今思えば、彼女が笑ったところを初めて見たような気がする。
「友達を助けるのを手伝ってくれて、ありがとうございます」
と言って、シェイムは頭を下げる。
彼女の頭にある、不気味な赤いリボンが肩から落ちて一瞬だけ地面に付いた。
「俺は手伝うんじゃない。クロエを阻止したいだけだ。もし俺を騙していたのなら、殺すからな」
「分かっています。でも阻止するだけなら」
自分は嘘をついていないと思っているのか、シェイムは迷わず言った。
逆にセヴィスにはシェイムを殺す気など端からなかった。
これはあくまでも強迫だ。
「では、私の提案は成立ということでいいですね。私はもう少しここに残って、足止めできる方法を考えてみます。折角クレアラッツに来たので、憧れだったセヴィスさんの役に立ちたいんです」
「何でアンタは俺なんかに憧れたんだ。世間的にはクロエとかじゃないのか」
こうなった今では、クロエに憧れを抱く人間を変だとは思う。
それでも、ハミルの様にクロエに憧れてエルクロス学園にやって来た人間はたくさんいる。

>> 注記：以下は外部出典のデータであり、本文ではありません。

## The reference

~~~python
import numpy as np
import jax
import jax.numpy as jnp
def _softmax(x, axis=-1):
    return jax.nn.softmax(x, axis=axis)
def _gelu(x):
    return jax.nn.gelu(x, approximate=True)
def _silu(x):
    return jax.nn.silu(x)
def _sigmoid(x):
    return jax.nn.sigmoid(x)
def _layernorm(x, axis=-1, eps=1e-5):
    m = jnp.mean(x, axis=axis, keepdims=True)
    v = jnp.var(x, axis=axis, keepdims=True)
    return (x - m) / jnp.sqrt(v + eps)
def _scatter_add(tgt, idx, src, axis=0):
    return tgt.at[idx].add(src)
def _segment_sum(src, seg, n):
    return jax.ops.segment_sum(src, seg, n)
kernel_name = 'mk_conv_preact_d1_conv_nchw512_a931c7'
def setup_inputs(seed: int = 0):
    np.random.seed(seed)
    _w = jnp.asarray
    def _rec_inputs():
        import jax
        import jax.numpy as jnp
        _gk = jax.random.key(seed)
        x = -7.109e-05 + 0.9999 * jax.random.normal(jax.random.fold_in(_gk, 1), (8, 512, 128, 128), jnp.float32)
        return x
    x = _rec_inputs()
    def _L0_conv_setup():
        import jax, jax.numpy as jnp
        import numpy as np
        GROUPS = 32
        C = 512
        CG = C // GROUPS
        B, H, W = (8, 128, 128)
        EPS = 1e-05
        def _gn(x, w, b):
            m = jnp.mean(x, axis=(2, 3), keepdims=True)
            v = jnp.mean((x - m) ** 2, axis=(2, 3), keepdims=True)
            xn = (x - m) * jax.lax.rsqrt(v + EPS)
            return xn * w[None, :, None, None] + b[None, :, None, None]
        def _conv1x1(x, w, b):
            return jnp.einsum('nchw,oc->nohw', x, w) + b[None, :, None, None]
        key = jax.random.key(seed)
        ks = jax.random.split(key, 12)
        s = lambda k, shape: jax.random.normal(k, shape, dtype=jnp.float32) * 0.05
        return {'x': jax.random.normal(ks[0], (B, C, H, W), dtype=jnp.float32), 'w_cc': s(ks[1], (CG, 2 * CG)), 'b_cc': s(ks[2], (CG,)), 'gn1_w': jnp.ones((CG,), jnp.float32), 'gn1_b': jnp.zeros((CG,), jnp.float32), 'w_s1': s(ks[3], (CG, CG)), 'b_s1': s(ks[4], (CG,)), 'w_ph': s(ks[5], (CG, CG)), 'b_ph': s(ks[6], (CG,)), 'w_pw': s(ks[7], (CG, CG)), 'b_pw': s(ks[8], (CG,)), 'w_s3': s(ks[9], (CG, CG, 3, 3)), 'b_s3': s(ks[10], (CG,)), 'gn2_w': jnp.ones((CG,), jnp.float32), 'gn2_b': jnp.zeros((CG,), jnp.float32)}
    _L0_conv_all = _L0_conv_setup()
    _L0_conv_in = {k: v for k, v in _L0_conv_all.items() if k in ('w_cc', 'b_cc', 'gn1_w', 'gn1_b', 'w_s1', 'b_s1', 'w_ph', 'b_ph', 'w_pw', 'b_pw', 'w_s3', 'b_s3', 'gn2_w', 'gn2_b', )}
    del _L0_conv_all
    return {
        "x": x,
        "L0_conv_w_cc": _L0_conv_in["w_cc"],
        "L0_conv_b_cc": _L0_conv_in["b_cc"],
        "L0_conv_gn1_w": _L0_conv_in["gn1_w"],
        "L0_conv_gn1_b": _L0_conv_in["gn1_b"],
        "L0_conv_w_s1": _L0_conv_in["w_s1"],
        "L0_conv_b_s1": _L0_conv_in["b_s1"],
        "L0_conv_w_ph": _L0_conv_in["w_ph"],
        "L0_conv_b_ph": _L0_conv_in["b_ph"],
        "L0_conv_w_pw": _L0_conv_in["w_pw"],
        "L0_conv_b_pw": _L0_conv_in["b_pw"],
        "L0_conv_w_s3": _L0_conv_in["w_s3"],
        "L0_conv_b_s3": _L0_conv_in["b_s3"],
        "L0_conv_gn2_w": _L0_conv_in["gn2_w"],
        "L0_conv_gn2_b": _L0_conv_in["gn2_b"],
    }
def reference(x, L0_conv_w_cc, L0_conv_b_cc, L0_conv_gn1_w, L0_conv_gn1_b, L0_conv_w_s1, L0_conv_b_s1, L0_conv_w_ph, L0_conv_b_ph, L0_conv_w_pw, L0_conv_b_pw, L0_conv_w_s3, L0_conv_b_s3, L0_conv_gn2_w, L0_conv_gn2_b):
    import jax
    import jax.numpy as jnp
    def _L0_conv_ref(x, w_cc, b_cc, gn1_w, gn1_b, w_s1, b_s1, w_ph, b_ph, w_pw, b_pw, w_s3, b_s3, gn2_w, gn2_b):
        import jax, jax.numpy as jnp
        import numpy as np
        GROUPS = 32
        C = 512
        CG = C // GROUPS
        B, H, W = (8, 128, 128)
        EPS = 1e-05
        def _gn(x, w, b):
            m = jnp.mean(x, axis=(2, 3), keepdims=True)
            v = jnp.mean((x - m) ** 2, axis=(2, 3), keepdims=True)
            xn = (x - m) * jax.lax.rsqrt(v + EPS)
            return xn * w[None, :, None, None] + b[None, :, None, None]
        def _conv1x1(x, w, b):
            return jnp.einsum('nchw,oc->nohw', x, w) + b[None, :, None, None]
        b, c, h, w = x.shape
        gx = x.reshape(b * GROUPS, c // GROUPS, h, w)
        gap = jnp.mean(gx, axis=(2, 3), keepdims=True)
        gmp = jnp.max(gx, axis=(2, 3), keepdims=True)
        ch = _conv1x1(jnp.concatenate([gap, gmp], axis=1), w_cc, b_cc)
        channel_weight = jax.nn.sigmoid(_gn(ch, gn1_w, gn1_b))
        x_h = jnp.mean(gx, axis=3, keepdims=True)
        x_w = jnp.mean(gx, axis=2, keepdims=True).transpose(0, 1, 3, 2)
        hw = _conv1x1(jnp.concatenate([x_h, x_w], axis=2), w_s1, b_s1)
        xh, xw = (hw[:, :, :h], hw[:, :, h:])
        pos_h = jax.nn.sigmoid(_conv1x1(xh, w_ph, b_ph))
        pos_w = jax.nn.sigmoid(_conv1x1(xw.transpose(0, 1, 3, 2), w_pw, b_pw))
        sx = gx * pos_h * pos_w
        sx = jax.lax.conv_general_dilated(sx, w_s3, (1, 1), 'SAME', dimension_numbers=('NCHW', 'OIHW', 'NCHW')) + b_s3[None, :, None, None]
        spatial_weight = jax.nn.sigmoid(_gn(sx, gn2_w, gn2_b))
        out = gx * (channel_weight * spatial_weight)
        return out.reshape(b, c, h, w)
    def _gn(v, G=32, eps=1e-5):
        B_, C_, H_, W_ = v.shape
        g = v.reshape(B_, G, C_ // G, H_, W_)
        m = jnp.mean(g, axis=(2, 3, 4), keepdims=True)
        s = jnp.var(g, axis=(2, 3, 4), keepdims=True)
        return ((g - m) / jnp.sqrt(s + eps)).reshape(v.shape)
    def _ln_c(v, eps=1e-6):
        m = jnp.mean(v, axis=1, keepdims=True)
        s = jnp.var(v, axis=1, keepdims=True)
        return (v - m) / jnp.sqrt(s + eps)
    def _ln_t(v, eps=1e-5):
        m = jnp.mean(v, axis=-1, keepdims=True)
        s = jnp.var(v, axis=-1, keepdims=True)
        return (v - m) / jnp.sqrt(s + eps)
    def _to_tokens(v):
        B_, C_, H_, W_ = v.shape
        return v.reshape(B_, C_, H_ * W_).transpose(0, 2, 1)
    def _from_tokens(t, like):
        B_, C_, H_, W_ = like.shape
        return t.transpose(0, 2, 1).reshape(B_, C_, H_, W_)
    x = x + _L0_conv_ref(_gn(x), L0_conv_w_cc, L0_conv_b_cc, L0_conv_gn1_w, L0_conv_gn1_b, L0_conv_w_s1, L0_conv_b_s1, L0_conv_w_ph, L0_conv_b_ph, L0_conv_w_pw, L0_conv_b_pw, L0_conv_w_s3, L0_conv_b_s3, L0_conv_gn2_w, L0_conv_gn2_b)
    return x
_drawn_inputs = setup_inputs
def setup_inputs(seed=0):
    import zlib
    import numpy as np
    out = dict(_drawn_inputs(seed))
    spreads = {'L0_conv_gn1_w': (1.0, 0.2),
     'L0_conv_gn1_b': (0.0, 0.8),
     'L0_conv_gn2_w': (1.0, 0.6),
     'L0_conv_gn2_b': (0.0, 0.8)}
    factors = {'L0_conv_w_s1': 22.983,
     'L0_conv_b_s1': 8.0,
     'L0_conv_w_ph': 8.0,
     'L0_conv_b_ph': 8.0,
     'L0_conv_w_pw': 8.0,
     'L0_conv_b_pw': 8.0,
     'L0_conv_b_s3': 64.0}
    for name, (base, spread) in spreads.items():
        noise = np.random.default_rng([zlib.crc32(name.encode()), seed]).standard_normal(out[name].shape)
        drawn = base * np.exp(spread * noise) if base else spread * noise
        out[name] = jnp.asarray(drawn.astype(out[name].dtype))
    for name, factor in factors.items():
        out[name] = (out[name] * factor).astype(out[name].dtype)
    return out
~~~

クロエは表向きでは完璧な祓魔師であり、最高指導者だ。
そう思うと、自分に憧れを抱く人間の方が変だ。
セヴィスにはこれと言った地位もなく、情報を頼りに悪魔を殺しているだけだ。
祓魔師は主に剣や銃を扱う。
だがセヴィスは一人ナイフを投げ、鞭の様に使っている。
戦法の面でも手本にならない。
つまり、先程の母親が言った『最も悪い例』なのだ。
「あの、それ、セヴィスさんの前で言わないといけないんですか?」
シェイムは自分の手を喉の前で交差させて言った。
「それはちょっと、恥ずかしいです」
「何が恥ずかしいんだ?」
「……意外と鈍いんですね」
最後にシェイムが小声で言った言葉は聞き取れなかった。